Mauritius has long suffered from what could be described as academic tunnel vision. Our national narrative still instinctively celebrates the doctor and the lawyer. But what of the software architect building exportable digital systems? The sustainable farmer innovating food security? The digital artist working in a global creative economy? When these paths remain absent from our national rituals of recognition, we risk sending an unintended message to thousands of young people: your talent matters, but it matters less.

This becomes painfully visible in scenarios many Mauritian families quietly recognise. Imagine three sisters sitting for the HSC in the same year. One becomes a laureate. The other two do not. In an affluent family, all three might still access overseas education. In a middle-class or lower middle-class family, however, divergence can quickly become life-defining. One daughter is celebrated, funded, and globally mobile. The others may enter labour markets where upward mobility is slow and uncertain. Their effort is not less real. Their dreams are not less valid.
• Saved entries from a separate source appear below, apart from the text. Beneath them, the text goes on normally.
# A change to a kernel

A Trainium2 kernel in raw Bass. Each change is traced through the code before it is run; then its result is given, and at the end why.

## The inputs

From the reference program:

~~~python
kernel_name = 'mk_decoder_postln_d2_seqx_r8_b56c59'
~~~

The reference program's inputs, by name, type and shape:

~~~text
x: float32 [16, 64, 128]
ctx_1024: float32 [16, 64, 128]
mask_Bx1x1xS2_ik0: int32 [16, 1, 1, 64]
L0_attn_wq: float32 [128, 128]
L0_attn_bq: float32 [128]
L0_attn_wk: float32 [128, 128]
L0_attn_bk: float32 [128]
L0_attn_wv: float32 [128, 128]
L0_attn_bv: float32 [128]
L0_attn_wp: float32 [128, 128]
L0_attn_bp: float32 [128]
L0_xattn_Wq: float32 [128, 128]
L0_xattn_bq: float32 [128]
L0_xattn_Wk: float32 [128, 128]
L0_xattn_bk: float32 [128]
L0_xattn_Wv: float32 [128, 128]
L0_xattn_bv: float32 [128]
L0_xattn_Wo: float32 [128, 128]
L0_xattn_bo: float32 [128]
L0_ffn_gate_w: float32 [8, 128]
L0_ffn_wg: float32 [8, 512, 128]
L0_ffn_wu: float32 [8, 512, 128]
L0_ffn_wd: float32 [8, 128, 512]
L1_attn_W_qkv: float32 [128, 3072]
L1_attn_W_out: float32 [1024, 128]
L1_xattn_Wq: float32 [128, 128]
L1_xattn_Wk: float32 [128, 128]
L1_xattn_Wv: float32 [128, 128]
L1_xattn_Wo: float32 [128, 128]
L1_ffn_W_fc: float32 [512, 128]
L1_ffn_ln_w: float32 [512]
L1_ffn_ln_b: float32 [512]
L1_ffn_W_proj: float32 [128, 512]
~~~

But opportunity is not equally distributed.

This is where the debate around brain drain becomes too simplistic. Perhaps a more accurate frame is brain circulation. Many high-performing Mauritians abroad do not remain overseas out of disloyalty, but because the structural incentives are difficult to ignore. In specialised fields such as biotechnology or artificial intelligence, salaries abroad can be four to six times higher than local equivalents, even as the cost of living in Mauritius continues to rise. The question, therefore, is not how to stop young Mauritians from leaving, but how to make returning a rational and attractive choice.

One possibility would be to think more ambitiously about national talent itself. Imagine a National Talent Registry that does not simply track laureates, but maps high-performing Mauritians across the world. Imagine pairing that with research grants, relocation incentives, or industry leadership opportunities designed to help returning professionals build local ecosystems. Brain drain could become strategic talent circulation.
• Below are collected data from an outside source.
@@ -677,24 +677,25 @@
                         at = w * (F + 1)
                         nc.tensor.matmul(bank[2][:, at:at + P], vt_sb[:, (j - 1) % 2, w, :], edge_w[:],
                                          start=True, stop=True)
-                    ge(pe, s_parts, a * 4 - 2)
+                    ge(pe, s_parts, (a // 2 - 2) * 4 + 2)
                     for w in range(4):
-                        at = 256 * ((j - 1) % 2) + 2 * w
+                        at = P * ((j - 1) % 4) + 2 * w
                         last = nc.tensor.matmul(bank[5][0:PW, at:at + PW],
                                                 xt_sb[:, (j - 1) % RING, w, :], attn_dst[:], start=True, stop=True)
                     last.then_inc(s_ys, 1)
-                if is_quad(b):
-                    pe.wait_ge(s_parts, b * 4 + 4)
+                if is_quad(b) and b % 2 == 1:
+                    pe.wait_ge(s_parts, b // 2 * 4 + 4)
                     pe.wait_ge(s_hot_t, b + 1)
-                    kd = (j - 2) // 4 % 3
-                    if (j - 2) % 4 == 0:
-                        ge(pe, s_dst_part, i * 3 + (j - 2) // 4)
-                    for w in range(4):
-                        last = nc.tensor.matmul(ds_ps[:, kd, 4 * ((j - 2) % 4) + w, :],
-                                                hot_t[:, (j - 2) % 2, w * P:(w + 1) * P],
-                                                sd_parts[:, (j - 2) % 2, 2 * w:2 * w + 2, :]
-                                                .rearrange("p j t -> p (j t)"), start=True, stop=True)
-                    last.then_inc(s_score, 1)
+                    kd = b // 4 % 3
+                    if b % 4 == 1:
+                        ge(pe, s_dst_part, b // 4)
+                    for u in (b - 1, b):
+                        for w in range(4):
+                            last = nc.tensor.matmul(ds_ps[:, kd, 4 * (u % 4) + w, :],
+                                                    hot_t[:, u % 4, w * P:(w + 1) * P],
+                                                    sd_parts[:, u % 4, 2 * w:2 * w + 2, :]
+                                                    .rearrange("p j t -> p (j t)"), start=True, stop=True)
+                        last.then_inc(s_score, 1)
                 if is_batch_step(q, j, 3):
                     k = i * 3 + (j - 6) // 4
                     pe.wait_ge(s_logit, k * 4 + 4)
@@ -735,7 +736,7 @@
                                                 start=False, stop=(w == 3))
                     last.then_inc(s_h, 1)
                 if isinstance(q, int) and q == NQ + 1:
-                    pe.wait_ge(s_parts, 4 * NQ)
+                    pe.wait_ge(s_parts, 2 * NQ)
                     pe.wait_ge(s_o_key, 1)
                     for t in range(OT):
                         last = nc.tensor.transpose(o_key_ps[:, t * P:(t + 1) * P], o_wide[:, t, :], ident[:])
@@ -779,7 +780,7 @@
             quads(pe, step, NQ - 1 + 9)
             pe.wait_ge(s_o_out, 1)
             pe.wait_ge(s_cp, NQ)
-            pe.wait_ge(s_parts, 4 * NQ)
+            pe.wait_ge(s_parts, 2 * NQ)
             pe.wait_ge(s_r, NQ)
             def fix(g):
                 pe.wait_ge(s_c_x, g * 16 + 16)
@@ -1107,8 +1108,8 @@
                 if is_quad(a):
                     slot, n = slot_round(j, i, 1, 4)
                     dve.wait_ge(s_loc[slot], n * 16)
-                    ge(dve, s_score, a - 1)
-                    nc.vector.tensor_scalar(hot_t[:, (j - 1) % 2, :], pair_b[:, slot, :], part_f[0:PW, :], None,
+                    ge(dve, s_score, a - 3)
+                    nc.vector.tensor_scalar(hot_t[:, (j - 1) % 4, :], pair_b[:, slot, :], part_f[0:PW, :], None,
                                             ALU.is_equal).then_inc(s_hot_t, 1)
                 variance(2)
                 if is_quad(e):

The conversation must also move beyond government alone. If Mauritius truly believes in meritocracy, then excellence must be democratised socially, not only recognised officially. The private sector has a critical role to play. Why, for example, do many top firms wait for the state to identify laureates before offering scholarships? Why not create social mobility scholarships aimed at students who demonstrate exceptional resilience, discipline, and potential — even if they are not at the very top of the national ranking lists?

Ultimately, education policy alone cannot resolve these tensions. Mauritius must confront deeper structural questions about who controls economic opportunity, how privilege reproduces itself across generations, and how open elite professional networks truly are. For those familiar with the country’s social history, intergenerational privilege — often linked to class and also racialised histories — is not theoretical. It is lived reality. And structural change in this domain is, by nature, slow. Mauritius today lives with a paradox. We celebrate education as the great equaliser, yet structural inequalities remain deeply embedded. We produce brilliant young people, yet many must leave to fully realise their potential.
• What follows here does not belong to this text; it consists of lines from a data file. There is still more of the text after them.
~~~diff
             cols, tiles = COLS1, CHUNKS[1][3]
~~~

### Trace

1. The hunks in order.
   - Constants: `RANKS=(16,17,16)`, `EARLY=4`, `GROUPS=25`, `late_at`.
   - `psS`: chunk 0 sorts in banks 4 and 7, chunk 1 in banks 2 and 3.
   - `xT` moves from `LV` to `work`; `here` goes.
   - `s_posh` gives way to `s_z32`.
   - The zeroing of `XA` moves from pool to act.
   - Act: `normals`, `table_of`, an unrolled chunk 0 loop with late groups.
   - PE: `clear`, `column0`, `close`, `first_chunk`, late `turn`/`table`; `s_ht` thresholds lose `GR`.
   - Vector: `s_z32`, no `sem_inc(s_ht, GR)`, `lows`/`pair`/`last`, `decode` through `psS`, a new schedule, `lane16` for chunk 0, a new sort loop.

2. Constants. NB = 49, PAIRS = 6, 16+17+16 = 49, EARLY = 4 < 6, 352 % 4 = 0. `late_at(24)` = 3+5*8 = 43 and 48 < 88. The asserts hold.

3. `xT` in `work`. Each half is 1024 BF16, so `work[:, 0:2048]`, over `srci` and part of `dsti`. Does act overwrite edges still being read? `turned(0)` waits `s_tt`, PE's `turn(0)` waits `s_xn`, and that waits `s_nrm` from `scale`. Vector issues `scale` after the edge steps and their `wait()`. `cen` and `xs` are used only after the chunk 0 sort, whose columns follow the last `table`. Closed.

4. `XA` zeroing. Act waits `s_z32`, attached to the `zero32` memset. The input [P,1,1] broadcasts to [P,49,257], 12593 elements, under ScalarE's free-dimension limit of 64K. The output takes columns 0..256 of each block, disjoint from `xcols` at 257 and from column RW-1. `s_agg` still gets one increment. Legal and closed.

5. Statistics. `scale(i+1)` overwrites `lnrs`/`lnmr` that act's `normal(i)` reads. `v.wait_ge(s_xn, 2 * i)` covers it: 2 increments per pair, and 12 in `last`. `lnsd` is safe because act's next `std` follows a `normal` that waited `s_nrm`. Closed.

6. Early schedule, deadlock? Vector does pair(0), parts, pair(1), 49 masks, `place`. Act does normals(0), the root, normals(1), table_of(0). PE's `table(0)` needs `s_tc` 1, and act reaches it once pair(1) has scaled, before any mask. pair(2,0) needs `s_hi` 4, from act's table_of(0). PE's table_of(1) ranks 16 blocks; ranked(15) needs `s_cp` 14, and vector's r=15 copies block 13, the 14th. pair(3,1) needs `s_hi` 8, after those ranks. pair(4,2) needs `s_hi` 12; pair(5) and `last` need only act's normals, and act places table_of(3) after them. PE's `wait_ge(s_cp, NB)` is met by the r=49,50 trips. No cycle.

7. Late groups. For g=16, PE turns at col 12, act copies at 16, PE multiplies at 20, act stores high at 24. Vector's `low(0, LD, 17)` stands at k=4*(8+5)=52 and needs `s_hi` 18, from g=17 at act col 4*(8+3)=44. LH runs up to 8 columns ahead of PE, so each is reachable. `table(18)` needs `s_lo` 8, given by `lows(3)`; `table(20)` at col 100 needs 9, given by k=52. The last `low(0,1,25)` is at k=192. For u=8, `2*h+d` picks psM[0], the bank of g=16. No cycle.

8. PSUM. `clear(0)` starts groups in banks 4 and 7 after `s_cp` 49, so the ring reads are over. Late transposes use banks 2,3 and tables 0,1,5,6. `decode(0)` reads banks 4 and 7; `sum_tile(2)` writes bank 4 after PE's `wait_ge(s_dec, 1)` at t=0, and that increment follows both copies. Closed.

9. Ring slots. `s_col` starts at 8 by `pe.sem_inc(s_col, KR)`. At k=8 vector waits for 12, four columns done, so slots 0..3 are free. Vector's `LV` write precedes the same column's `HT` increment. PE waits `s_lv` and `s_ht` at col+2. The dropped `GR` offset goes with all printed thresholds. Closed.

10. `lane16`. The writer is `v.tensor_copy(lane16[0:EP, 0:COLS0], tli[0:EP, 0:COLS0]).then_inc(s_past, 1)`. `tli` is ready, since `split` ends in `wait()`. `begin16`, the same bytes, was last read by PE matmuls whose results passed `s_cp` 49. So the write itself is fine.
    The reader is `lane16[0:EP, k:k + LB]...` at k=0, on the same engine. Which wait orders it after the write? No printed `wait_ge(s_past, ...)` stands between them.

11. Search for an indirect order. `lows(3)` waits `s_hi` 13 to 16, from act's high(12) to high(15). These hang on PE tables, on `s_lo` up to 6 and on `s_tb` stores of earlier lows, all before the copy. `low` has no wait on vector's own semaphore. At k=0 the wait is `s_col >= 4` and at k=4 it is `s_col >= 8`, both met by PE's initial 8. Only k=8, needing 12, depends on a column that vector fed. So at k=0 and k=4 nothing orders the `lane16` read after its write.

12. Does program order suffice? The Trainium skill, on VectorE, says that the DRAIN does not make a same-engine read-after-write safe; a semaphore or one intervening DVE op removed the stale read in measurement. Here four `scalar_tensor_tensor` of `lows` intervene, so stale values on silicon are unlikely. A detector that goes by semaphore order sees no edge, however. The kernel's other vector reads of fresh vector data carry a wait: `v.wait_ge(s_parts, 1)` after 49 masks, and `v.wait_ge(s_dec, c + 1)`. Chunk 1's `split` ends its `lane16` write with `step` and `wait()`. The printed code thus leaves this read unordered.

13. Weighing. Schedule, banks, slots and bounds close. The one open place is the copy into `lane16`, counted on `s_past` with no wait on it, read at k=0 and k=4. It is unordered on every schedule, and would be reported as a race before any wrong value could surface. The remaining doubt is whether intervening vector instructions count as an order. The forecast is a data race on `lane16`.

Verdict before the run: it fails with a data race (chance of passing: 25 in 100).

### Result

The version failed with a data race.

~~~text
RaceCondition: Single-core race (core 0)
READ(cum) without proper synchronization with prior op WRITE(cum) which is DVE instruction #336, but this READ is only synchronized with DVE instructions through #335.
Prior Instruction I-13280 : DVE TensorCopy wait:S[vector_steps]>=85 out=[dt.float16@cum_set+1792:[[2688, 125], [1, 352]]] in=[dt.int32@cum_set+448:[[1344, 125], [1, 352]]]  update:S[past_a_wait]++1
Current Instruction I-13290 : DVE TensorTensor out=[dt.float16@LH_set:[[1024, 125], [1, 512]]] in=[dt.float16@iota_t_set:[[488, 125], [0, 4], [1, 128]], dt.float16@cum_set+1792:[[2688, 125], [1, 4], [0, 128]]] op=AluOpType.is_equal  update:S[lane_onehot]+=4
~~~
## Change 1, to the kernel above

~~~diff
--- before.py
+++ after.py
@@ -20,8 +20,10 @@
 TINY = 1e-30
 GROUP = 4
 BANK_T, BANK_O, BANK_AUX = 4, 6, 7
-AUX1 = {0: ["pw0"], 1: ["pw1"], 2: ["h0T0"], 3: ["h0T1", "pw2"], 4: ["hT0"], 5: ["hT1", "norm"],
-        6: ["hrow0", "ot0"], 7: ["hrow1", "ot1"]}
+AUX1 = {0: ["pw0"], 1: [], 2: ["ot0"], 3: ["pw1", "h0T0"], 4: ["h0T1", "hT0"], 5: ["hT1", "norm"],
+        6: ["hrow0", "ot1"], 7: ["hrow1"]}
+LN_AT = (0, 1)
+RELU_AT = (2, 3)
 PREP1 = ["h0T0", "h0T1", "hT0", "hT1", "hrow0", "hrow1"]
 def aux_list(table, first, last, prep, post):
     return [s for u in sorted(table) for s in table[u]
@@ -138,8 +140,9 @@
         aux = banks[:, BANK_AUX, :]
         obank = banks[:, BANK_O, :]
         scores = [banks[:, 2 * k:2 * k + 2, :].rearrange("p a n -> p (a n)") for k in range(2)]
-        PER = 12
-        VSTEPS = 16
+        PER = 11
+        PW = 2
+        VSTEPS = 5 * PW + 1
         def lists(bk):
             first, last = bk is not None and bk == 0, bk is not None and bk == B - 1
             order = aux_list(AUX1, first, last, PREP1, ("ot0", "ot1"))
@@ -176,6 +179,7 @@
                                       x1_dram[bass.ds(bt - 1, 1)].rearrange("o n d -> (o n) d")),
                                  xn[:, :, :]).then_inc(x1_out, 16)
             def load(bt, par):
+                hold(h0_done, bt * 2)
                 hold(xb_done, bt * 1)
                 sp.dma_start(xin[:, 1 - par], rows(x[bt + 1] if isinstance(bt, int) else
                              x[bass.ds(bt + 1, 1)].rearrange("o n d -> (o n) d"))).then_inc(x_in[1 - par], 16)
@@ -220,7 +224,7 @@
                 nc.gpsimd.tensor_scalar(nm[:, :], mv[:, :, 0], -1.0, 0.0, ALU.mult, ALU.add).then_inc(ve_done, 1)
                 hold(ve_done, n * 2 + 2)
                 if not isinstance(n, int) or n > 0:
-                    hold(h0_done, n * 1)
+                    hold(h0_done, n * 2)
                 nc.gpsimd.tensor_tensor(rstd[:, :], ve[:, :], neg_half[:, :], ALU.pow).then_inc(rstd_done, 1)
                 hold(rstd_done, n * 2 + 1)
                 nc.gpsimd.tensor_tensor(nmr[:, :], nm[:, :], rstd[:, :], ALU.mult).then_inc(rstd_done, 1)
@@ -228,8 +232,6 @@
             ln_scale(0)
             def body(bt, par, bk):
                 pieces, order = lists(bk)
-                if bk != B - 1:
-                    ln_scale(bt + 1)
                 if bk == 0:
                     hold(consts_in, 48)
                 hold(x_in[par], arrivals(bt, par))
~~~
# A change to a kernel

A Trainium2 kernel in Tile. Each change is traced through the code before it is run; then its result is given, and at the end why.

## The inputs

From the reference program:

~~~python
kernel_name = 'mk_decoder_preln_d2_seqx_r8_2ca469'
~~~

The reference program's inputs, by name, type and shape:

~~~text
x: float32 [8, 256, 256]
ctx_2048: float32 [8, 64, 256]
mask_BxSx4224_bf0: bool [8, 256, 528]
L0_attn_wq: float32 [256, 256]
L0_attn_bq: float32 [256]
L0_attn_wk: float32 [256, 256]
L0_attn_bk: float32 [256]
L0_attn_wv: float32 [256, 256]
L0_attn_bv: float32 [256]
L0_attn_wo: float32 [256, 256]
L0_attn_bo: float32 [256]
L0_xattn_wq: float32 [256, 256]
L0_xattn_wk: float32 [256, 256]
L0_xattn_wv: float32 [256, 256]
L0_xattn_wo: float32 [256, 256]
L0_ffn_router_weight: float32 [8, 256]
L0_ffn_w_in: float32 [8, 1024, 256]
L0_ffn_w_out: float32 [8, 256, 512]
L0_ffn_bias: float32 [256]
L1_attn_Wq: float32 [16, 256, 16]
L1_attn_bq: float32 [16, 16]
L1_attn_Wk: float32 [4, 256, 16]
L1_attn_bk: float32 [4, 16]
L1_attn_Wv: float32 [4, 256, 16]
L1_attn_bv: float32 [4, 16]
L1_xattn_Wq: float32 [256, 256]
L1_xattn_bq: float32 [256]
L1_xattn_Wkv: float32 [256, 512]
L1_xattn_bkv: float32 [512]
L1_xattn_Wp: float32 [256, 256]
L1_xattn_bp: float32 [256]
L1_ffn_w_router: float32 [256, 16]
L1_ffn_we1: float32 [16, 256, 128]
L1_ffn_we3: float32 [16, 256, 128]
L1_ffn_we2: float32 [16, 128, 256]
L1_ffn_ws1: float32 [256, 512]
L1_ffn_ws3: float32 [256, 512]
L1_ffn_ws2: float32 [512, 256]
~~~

If the country wants to retain talent in the long term, reform must be broader than scholarships. It must include building world-class tertiary and research ecosystems locally, recognising technical, vocational, and creative excellence as national assets, encouraging private sector co-investment in social mobility, and actively creating pathways for diaspora talent to return and build industries at home.

Until then, the annual ritual will continue. We will celebrate our brightest, and we should. But quietly, year after year, many of those bright young Mauritians will build their futures elsewhere — not because they want to leave, but because they feel they must.